The Reading is a supernatural thriller starring Mo’Nique Hicks and hits BET+ this week. That sentence is not the kind of thing I get to write every day, and the trailer looked great. So I needed to be first in line to see this movie. The first few moments had me. We meet Emma (played by Hicks) who is a doting wife and mother. Mere seconds after we meet her picturesque family we get cut right to the violence. The deaths are jarring and the home invasion element is always alarming. But such an opening set high expectations for what the movie had in store. Plus, we haven’t even gotten to the supernatural part yet.
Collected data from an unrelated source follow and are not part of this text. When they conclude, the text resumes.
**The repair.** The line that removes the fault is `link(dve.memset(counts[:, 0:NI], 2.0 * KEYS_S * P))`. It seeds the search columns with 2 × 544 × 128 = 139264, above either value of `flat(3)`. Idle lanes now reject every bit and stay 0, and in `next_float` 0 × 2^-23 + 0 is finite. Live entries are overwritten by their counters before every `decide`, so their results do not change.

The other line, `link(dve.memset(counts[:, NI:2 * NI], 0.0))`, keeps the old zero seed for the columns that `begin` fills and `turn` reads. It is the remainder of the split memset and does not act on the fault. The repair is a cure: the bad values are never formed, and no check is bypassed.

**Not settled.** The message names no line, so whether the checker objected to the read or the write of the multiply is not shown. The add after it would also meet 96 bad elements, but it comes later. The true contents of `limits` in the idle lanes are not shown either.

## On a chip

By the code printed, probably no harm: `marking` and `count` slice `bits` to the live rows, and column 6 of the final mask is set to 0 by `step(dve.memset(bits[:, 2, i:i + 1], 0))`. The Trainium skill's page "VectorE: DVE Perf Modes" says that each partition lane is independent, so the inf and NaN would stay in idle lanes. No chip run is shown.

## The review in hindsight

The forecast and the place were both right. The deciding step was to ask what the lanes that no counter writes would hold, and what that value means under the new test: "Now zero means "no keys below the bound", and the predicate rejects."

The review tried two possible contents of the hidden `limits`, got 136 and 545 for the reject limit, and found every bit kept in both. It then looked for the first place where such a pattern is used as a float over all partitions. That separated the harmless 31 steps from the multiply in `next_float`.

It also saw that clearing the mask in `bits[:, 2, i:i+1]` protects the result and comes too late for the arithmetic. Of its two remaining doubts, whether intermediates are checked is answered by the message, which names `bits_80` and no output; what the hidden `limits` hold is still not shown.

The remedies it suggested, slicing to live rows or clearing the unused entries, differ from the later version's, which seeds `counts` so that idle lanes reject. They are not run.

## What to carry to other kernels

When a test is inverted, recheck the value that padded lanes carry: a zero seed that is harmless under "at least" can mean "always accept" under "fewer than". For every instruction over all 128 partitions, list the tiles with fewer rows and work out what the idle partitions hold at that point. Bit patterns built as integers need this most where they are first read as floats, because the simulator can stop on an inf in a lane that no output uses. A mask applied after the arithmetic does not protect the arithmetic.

We jump ahead and meet the four college kids whose side hustle of doing psychic readings for money. Sky Brown (played by Chastity Sereal) and her crew seem to have a system in place. However, the reading she’s doing when we meet her leaves her shaken as the spirit tries to touch her during the session. Against her intuition, she gets talked into taking one more job at Emma’s house. Unfortunately, that reading leaves everyone in the home battling for their life.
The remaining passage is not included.